The second half of “Permanent Record” reads like a literary thriller, as Snowden breaks down how he ended up in a Hong Kong hotel room in the summer of 2013, turning over a trove of classified documents to Glenn Greenwald and Ewen MacAskill of The Guardian, Barton Gellman of The Washington Post and the filmmaker Laura Poitras.
Julian Assange wanted Snowden to release the information through WikiLeaks, but the site’s “total transparency,” Snowden says, wouldn’t allow for proper authentication and curation of such incendiary material. Snowden emphasizes that the distinction was important to him — not that the government would see it that way. “Whereas other spies have committed espionage, sedition and treason,” he writes, “ I would be aiding and abetting an act of journalism.”
In his acknowledgments, Snowden thanks the novelist Joshua Cohen for “helping to transform my rambling reminiscences and capsule manifestoes into a book.” (As the N.S.A. might know, I edited several articles by Cohen in a previous job.) It’s like a recursive loop of life imitating art imitating life; in Cohen’s “Book of Numbers,” published in 2015, a novelist named Joshua Cohen is hired to ghostwrite the autobiography of a mysterious tech billionaire … whose search-engine company happens to be sharing information with government agencies.

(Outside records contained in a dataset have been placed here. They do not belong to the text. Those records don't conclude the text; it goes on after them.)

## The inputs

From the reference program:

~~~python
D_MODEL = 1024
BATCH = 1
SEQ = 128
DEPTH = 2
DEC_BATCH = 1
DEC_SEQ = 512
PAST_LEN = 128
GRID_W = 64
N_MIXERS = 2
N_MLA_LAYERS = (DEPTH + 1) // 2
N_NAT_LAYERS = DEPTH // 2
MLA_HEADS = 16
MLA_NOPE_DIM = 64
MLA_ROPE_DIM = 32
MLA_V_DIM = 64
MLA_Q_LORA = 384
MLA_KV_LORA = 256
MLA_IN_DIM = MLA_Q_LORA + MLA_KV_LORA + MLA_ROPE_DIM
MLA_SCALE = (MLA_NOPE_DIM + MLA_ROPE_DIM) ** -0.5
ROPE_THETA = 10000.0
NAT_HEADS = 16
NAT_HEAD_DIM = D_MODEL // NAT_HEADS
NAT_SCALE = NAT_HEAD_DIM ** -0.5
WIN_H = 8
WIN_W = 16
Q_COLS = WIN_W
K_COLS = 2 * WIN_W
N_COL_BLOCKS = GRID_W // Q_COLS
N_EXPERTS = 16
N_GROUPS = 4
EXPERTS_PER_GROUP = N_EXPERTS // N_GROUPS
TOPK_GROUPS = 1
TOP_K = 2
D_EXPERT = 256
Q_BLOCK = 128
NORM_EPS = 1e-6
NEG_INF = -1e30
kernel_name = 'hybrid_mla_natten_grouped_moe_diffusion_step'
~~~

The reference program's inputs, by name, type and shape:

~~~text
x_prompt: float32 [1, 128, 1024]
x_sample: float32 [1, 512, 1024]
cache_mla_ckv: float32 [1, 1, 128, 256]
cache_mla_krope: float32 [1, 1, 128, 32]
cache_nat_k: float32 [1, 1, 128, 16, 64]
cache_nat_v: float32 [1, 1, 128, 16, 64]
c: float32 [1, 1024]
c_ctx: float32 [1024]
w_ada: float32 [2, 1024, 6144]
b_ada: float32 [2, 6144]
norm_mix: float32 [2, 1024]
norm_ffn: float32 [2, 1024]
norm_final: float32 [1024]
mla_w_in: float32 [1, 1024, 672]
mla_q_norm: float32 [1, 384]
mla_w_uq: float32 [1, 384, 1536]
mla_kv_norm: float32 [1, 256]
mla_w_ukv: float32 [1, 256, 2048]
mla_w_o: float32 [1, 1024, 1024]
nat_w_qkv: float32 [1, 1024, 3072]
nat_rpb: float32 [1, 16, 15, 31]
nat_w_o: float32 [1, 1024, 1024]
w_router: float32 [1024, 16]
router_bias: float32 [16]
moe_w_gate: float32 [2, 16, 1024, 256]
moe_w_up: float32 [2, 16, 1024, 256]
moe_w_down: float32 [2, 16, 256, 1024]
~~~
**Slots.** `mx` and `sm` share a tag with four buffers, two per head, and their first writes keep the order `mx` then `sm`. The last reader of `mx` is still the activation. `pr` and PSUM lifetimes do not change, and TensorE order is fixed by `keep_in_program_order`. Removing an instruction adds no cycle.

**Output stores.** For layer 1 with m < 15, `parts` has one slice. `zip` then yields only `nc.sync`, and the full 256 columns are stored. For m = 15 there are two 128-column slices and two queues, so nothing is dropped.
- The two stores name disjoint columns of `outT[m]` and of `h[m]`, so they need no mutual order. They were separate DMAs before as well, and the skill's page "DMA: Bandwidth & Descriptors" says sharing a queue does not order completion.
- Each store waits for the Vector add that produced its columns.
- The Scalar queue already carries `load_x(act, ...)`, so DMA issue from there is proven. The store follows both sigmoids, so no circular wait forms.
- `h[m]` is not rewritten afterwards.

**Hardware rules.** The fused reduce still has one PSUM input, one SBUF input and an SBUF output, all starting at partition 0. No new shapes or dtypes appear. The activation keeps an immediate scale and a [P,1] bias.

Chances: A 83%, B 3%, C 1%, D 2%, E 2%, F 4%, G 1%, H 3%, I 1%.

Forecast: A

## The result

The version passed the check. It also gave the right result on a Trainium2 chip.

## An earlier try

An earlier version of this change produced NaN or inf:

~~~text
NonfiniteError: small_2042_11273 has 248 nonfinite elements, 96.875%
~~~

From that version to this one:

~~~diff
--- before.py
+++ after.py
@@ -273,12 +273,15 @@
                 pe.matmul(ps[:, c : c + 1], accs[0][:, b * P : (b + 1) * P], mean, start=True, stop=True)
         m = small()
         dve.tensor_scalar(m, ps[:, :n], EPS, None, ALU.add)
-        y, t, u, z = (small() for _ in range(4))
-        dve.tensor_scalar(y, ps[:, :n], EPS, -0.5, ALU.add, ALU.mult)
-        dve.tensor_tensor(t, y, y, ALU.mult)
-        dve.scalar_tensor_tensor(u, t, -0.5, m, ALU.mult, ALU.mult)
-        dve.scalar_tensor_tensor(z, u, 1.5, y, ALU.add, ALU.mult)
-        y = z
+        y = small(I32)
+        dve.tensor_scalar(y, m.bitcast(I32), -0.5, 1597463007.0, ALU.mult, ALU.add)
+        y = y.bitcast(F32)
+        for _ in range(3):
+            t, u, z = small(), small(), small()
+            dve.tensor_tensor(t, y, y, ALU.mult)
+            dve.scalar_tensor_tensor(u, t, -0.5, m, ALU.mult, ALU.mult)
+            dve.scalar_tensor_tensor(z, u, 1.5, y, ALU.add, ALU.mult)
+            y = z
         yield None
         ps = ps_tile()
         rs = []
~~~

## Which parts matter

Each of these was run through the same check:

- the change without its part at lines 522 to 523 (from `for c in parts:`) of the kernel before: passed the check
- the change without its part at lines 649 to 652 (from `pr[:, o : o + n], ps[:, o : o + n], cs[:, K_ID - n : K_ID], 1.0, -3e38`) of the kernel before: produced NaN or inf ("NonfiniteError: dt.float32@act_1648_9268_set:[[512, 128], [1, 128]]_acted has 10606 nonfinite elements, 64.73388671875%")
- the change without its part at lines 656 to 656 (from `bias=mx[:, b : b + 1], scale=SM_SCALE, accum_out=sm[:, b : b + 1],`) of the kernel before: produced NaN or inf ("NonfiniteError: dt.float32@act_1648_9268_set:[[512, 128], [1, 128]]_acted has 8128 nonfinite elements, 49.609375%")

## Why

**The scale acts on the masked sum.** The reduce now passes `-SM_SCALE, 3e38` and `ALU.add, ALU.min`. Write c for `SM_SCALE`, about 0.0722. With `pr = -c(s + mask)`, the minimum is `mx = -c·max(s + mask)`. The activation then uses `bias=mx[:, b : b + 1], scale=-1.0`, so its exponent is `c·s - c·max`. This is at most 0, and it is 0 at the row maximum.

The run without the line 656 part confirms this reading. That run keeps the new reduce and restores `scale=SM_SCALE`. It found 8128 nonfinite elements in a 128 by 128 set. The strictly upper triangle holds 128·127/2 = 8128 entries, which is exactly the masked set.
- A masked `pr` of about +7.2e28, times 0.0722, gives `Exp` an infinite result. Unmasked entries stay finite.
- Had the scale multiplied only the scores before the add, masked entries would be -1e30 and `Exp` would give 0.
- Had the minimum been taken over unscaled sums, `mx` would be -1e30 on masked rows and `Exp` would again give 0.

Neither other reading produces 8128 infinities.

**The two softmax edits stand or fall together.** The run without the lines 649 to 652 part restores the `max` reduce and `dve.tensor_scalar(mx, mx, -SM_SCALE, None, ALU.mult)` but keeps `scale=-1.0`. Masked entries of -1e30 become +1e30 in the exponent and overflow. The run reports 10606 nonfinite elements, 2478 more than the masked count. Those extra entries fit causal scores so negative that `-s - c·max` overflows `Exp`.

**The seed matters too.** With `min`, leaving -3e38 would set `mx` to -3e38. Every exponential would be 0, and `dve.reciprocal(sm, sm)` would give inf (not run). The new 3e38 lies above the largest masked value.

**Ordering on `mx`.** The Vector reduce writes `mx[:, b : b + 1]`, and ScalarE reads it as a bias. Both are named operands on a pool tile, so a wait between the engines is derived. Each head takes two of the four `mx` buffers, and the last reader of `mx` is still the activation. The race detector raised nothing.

“Permanent Record” weaves together personal intel and spycraft info, much of it technologically elaborate yet clearly explained. You’ll also learn that even in our fragmented era, the tools of mass surveillance have revealed one thing that seems to connect almost everyone who’s online: porn. “This was true for virtually everyone of every gender, ethnicity, race and age,” Snowden writes, “from the meanest terrorist to the nicest senior citizen, who might be the meanest terrorist’s grandparent, or parent, or cousin.”
This is funny, but it’s ominous, too. Without belaboring his points, Snowden pushes the reader to reflect more seriously on what every American should be asking already. What does it mean to have the data of our lives collected and stored on file, ready to be accessed — not just now, by whatever administration happens to be in office at the moment, but potentially forever? Should such sensitive work be outsourced to private contractors? What entails effective “oversight” if the public is kept in the dark? When can concerns about “national security” slip into bids for unchecked power?
Snowden doesn’t reveal too much about his life in exile. He and Lindsay have since married, renting a two-bedroom apartment in Moscow, where he beams out his image through a screen-on-wheels, nicknamed the “Snowbot,” giving talks about privacy to audiences around the world. He says he takes care to avoid being recognized in public — “but nowadays everybody’s too busy staring at their phones to give me a second glance.”